The biggest challenge facing Zimbabwean organisations today is to manage wages and salaries against the worsening economic environment. This is the time for the country, industry and individual organisations to rethink their remuneration systems.
The major problems which I have alluded to in my previous articles are that wages and salaries are based on grade (all jobs), NEC negotiated, market related and are not performance based. Over and above these challenges, 99.99% of the remuneration is fixed and guaranteed for most Zimbabwean organisations – in bad times and good times you are forced to pay the same amount in salaries and wages. A lot of the remuneration items are hidden and not properly accounted for in staff costs. When I have helped companies to move to the total cost to company model, many organisations are shocked at the true amounts they are paying their staff. Another challenge is that very few organisations rarely pay for extra value created and that is another danger sign.
The current wage system entirely based on collective bargaining is rigid and does not allow employers to take into consideration different company circumstances: positive or negative. Wages and salaries are set on the basis of performance next door (same industry). Over and above this Zimbabwean collective bargaining agreements are permanent: in good and bad times we use the same model. The current wage setting system presupposes a stable and improving economic conditions as it does not take into consideration deteriorating economic conditions. Since the current system is so rigid, a majority of employers have surrendered wage setting to National Employment Councils. The wages and salaries in Zimbabwe are supported by a plethora of benefits and allowances that do not make business sense in the current business environment. The above conditions have led to a significant escalation of wage costs – the consequences are evident everywhere (delayed salary payments – in government, private sector and state enterprises).

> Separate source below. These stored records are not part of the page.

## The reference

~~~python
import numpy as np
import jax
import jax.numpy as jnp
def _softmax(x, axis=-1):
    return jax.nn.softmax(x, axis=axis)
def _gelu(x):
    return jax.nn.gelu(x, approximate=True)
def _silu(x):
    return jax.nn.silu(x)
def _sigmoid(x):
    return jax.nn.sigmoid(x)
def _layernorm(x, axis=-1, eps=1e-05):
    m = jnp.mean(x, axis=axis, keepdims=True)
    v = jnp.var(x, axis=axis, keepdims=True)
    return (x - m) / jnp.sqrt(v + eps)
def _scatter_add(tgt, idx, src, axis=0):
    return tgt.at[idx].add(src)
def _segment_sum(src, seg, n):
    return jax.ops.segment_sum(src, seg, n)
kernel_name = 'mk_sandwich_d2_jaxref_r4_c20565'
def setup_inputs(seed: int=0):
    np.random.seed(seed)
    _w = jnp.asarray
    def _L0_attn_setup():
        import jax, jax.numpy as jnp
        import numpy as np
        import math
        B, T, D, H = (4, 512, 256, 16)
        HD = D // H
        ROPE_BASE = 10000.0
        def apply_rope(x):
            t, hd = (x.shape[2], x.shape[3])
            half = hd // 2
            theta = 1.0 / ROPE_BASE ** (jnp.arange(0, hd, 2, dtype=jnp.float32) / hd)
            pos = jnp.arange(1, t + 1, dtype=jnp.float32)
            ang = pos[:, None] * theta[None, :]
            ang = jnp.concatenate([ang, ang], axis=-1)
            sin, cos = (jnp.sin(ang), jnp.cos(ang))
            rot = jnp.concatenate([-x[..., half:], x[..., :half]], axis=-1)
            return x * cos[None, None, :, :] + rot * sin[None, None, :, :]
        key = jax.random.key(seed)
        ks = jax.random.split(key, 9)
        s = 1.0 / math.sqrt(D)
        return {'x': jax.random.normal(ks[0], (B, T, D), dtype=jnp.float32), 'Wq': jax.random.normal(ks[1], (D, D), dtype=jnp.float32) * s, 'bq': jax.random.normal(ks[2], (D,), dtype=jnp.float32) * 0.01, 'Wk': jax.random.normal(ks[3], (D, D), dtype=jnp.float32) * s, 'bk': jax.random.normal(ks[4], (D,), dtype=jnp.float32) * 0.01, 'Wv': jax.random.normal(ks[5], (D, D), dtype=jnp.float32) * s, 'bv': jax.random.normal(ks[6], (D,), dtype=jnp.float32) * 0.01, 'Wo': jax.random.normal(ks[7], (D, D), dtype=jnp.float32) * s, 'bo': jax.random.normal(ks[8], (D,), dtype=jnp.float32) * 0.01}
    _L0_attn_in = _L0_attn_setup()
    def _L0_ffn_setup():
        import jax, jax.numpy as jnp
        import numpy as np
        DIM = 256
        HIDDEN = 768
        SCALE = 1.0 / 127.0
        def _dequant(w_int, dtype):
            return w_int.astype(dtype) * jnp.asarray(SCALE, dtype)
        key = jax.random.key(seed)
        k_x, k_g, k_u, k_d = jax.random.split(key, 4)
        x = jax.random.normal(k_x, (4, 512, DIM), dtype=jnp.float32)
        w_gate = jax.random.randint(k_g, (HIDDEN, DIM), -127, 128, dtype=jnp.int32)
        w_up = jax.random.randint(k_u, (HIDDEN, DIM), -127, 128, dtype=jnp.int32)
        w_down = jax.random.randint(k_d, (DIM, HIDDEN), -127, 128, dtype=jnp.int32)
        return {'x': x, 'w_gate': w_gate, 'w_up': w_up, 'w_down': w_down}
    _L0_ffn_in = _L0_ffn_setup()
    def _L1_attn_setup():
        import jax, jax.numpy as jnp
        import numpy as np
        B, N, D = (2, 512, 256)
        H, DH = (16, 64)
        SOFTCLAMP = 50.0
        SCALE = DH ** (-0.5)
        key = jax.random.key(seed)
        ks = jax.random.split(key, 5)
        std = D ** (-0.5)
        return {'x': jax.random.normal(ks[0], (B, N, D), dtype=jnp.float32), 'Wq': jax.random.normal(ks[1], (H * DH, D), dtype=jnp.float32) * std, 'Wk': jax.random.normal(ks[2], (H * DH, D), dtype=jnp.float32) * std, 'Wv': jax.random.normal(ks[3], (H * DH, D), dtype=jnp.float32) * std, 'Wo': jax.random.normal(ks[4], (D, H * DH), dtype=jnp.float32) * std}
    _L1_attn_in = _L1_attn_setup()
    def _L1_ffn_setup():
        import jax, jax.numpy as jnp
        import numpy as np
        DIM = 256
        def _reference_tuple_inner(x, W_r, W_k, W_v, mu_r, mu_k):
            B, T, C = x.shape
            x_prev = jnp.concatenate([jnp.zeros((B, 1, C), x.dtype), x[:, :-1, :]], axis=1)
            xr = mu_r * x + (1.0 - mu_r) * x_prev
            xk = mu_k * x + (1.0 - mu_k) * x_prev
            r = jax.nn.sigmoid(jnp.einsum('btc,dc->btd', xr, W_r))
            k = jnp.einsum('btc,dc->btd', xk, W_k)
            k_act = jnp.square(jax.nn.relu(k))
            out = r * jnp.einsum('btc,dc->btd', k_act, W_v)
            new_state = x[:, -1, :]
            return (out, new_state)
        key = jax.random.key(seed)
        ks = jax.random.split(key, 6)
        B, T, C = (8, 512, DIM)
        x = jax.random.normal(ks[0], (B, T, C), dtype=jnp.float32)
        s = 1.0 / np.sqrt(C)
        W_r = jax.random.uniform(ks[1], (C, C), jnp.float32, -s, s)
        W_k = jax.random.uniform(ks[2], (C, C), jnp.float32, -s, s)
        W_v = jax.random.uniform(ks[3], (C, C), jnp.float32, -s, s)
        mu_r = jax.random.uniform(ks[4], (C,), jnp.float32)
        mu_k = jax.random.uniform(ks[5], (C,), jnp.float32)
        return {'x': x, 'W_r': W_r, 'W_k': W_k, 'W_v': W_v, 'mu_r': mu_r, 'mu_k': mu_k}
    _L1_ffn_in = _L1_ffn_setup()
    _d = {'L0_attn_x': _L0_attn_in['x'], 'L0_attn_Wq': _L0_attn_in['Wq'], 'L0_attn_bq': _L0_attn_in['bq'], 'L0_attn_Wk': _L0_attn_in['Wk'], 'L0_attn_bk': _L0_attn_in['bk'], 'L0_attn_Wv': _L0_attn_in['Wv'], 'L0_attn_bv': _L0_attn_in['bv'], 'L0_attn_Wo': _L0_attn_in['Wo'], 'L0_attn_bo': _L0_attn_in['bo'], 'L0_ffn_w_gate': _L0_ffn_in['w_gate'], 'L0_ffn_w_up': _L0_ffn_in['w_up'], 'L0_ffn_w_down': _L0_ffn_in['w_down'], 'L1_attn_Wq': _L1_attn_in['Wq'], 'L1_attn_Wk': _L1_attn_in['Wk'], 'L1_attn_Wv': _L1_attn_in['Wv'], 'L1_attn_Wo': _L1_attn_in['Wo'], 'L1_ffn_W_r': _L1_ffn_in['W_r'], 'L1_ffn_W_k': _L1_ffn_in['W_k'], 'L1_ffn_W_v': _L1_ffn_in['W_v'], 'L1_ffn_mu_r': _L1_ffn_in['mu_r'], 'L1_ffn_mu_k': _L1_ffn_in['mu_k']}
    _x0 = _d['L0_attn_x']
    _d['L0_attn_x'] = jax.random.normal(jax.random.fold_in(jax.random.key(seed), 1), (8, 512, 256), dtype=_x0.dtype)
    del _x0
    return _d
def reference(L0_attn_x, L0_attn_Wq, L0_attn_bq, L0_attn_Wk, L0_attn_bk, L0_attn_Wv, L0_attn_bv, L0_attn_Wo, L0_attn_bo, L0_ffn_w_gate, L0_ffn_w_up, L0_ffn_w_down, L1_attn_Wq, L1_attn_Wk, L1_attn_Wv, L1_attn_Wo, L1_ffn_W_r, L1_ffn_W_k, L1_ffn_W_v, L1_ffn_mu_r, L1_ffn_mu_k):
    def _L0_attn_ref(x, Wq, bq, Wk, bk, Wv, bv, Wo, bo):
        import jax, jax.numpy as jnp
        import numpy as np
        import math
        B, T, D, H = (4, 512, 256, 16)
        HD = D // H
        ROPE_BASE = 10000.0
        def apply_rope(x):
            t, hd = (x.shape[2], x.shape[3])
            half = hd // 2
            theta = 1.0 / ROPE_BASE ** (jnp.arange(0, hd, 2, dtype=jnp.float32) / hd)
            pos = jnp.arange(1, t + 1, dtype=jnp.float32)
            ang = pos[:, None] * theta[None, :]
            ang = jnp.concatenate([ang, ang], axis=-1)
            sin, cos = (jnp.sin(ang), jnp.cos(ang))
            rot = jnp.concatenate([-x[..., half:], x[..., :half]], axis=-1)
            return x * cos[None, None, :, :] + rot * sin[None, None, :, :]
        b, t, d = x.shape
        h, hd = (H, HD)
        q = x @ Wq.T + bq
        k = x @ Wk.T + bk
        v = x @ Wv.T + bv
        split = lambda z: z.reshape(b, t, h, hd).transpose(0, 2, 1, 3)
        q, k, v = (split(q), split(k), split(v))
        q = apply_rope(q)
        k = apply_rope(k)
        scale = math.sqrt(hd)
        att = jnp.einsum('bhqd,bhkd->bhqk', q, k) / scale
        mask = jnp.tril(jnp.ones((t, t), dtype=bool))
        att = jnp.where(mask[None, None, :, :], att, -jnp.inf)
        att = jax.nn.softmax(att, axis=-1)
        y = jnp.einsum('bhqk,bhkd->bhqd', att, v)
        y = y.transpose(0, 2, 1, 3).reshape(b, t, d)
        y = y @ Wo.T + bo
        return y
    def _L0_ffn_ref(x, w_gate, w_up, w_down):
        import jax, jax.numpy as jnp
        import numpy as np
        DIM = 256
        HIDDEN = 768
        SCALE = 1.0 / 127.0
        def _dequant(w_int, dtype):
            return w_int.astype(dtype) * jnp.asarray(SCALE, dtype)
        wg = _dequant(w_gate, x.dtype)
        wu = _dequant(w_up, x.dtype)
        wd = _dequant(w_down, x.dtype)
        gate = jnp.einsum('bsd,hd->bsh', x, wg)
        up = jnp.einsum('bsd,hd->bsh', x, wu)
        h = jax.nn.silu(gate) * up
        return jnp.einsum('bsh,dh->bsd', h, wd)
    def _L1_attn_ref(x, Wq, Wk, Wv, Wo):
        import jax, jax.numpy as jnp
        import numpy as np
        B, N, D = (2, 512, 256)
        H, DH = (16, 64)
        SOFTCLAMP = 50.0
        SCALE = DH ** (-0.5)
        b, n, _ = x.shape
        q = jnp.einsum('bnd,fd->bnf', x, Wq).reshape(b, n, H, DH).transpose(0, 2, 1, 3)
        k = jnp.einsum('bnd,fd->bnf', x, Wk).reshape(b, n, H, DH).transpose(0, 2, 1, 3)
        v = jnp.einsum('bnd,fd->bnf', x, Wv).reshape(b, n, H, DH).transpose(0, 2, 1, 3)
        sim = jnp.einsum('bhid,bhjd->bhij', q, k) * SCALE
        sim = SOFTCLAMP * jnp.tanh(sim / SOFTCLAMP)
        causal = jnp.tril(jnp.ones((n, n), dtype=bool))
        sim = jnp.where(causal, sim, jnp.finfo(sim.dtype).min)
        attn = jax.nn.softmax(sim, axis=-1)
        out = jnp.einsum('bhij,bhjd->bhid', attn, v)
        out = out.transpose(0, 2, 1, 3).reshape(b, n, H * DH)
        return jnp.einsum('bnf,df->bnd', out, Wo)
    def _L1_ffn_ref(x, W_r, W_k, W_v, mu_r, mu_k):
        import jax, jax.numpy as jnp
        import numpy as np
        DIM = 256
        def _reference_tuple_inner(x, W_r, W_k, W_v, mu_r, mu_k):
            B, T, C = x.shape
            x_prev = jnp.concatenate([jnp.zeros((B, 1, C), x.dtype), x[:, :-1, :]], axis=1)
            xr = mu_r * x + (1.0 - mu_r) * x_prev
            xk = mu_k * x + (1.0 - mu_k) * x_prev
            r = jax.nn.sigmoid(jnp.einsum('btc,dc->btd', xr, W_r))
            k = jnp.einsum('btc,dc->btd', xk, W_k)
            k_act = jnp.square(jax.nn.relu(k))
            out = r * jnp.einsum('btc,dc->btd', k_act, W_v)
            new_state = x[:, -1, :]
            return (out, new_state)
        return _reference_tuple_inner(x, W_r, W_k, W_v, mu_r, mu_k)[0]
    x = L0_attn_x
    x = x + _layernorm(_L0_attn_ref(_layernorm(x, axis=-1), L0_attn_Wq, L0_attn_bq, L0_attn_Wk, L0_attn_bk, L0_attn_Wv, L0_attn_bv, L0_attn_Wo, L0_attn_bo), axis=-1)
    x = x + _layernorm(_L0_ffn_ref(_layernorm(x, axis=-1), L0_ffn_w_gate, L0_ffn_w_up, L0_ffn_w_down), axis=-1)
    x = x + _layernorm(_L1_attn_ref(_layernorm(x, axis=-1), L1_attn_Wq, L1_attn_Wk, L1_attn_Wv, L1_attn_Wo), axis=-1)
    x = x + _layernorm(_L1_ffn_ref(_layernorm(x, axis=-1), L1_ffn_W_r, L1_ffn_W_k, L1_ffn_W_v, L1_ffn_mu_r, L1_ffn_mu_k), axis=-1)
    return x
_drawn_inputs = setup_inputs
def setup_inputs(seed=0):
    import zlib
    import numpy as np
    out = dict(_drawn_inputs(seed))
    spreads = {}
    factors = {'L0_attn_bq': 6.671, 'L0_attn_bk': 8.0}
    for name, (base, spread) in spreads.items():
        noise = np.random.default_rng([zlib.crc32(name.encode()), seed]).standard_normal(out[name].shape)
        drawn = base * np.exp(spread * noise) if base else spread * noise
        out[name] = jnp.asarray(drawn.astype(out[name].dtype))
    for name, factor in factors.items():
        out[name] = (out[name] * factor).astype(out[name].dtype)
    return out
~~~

So what are the consequences of all of the above? Unemployment, which is a result of excessively high wages especially if not supported by productivity. Zimbabwe is emerging as an interesting case study. Faced with this situation, employers are likely to retain only those employees, whose productivity justifies higher wage levels and laying off the remainder. Employers have the option to replace labour with physical capital and technological innovations when labour productivity is too low like in the case of Zimbabwe. On retrenchment, unfortunately, it is always concentrated among lower skilled workers who do not have the education and experience to justify higher wages. With rigid collective bargaining agreements we are likely to see more companies switching from labour (manual processes) to automated processes in the production process.

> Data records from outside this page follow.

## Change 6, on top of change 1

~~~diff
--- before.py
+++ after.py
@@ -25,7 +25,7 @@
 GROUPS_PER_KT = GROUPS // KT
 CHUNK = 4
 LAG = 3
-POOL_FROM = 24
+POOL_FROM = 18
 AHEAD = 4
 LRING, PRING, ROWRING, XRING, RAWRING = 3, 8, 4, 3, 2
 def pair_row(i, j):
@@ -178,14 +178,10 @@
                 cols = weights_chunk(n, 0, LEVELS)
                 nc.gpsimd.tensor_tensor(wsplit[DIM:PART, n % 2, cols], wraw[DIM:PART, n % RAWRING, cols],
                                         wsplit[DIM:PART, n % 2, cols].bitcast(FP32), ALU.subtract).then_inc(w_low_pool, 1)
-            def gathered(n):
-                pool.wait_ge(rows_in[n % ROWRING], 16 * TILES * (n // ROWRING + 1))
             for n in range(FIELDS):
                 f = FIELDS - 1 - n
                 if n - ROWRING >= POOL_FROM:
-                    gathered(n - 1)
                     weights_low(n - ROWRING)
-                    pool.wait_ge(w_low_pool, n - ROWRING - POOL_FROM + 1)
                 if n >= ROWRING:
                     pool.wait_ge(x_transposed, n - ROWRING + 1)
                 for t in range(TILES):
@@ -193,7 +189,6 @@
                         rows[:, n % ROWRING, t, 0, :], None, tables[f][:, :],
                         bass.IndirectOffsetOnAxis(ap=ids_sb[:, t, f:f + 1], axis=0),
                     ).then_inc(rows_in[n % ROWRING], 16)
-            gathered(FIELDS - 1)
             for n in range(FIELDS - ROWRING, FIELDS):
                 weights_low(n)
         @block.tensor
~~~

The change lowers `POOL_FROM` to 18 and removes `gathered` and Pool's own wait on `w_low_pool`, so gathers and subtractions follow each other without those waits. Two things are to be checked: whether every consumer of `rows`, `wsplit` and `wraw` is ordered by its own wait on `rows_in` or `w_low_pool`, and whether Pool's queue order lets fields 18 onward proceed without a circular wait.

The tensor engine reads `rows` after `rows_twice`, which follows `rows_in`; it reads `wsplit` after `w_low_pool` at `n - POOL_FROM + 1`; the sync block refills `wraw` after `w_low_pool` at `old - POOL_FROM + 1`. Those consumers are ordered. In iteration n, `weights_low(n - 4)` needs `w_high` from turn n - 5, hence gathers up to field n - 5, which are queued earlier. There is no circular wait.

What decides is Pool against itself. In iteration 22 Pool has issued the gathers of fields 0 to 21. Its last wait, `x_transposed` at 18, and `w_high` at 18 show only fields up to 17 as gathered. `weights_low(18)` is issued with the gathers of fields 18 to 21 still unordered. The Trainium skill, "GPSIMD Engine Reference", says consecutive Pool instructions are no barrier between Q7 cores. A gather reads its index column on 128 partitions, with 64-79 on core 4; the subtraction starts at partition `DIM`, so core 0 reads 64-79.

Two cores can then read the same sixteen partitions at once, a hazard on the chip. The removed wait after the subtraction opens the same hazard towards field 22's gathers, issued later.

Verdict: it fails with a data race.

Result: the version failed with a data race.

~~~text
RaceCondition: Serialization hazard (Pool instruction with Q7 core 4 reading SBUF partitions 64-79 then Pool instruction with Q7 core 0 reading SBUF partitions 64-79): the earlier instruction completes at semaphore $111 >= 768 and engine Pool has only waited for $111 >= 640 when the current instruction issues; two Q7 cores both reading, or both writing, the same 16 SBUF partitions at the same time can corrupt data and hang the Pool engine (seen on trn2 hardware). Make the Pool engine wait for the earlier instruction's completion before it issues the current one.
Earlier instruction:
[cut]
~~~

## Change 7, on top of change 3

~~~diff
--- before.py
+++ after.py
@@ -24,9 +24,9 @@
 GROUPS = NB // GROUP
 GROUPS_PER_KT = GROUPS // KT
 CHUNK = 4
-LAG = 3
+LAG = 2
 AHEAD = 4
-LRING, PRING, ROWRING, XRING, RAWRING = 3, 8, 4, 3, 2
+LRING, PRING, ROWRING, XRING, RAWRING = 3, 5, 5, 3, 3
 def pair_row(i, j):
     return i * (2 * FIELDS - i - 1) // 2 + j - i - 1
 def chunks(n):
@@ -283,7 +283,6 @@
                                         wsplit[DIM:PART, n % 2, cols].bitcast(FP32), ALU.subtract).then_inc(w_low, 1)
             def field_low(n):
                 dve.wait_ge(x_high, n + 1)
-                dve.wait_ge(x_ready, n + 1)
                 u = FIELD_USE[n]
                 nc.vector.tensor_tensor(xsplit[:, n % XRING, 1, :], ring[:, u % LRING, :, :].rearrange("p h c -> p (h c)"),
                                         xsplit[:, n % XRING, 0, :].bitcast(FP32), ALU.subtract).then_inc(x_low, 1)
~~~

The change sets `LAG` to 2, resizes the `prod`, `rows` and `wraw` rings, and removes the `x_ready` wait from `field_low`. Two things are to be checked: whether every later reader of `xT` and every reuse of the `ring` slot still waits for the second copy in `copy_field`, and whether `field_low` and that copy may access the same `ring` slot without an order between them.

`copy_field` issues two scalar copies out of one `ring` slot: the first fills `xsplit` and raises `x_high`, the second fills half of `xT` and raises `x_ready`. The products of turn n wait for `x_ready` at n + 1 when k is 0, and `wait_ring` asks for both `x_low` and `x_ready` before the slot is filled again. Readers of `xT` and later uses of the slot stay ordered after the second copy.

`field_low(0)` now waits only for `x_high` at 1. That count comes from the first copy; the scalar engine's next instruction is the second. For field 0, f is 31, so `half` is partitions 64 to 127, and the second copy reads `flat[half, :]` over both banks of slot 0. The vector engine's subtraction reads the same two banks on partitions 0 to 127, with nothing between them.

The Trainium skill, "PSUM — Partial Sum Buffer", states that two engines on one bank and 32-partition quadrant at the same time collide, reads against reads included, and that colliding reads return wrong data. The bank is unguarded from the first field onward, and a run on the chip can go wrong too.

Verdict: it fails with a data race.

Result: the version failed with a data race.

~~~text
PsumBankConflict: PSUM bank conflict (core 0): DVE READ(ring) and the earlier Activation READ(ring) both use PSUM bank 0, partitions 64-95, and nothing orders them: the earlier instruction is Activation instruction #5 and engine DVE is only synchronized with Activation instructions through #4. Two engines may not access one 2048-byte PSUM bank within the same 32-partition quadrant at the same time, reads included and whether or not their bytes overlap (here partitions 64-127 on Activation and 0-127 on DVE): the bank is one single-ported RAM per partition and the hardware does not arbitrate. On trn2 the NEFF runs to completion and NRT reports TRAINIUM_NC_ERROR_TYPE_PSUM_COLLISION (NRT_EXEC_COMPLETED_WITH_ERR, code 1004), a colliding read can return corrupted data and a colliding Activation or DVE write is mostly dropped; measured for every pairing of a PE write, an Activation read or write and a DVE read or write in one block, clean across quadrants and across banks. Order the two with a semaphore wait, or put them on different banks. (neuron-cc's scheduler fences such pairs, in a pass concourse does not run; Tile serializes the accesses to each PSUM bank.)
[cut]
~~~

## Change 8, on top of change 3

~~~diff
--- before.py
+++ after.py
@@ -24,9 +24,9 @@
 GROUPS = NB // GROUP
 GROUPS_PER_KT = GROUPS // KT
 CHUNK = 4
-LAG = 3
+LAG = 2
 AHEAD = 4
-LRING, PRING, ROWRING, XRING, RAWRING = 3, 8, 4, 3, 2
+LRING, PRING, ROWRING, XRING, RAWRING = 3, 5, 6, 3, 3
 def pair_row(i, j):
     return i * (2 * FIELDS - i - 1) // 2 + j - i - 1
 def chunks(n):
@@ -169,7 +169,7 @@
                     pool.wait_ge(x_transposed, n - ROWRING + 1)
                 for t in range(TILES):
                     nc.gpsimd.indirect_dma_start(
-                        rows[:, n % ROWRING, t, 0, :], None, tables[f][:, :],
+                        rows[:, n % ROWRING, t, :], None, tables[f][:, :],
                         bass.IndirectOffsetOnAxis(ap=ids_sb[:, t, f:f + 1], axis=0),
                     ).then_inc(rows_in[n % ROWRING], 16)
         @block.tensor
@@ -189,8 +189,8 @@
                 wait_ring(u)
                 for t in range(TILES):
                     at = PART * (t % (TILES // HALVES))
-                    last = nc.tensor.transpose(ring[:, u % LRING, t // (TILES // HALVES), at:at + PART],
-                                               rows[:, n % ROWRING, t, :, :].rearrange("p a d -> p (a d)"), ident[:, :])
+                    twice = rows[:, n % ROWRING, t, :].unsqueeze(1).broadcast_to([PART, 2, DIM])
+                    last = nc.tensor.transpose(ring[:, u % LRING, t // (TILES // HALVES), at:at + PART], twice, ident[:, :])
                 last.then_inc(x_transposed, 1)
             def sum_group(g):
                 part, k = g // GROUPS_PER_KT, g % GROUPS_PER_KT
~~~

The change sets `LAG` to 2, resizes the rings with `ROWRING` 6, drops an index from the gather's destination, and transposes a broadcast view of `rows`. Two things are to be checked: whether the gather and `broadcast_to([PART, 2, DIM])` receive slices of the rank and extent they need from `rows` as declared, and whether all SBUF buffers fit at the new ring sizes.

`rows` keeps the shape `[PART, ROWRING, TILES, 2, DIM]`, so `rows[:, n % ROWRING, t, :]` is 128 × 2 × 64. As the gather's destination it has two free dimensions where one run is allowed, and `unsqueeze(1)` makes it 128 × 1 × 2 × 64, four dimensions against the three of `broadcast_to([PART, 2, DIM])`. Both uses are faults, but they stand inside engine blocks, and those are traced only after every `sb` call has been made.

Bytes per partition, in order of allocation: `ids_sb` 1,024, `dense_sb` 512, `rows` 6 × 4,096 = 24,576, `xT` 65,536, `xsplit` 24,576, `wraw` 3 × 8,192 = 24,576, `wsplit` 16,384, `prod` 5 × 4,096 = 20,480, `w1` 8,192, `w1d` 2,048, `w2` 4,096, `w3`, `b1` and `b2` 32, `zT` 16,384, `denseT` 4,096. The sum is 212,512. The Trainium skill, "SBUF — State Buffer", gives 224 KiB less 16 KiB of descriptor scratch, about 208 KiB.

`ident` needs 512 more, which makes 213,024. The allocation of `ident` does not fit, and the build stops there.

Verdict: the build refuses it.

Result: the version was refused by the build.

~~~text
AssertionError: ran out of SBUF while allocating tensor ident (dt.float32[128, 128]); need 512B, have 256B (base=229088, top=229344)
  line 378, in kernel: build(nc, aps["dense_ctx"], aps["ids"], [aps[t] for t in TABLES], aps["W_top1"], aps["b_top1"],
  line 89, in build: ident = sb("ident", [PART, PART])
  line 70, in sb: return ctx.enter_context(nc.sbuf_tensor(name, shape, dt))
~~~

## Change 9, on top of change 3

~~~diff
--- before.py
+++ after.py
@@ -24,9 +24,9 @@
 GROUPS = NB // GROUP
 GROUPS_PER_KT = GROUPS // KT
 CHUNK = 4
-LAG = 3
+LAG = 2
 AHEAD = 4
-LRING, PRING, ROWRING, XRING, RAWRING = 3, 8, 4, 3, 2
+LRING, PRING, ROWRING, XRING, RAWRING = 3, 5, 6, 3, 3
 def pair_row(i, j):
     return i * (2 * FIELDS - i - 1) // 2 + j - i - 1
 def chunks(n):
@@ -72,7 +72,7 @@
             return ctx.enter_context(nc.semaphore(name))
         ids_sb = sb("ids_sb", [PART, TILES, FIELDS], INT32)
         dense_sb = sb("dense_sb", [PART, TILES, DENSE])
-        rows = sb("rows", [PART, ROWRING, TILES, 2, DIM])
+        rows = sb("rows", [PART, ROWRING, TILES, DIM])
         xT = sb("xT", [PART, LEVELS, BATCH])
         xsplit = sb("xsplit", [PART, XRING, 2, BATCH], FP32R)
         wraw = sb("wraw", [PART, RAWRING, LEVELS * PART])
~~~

The proponents of minimum wages argue that minimum wage increases are more likely to deliver income gains to low-skilled workers during good times and but have dire consequences in bad times. They argue that minimum wages may stimulate macroeconomic growth. My challenge with this argument is that this a luxury for those living in good times – economically. Minimum wages as a way to fight poverty can be done by those with extra resources but does not work in our current situation.
The business context in Zimbabwe is changing. Government, businesses and individuals need to face reality and adjust. Revenue is cyclical over time and wages grow exponentially over time. This is a natural phenomenon that we cannot reverse. Employers and labour choose to fight instead of collaboration, unfortunately it seems both sides are losing dismally.
Here is what I recommend as the way forward:
1. Restructure your wage system and make the remuneration system flexible and competitive. You get better incentives in good times and you get job security in bad times. The system must be flexible to accommodate both good and bad times without threatening the existence of the business or the job security of the employee.
2. Link wages to productivity as it is the only way to sustain higher wages. Government has learnt the hard way.
3. Have the right company representatives in the NEC executive. This could change the fortunes of the industry overnight. Many employers miss an excellent opportunity to shape the labour trends in their sector by assigning powerless human resources officers to sit in the NEC executive.
4. Renegotiate Collective Bargaining Agreements – with the new Labour Amendment there is an opportunity to reconfigure wages adjustments in line with productivity and cost of living. Look at reality and face the reality as you go through the process.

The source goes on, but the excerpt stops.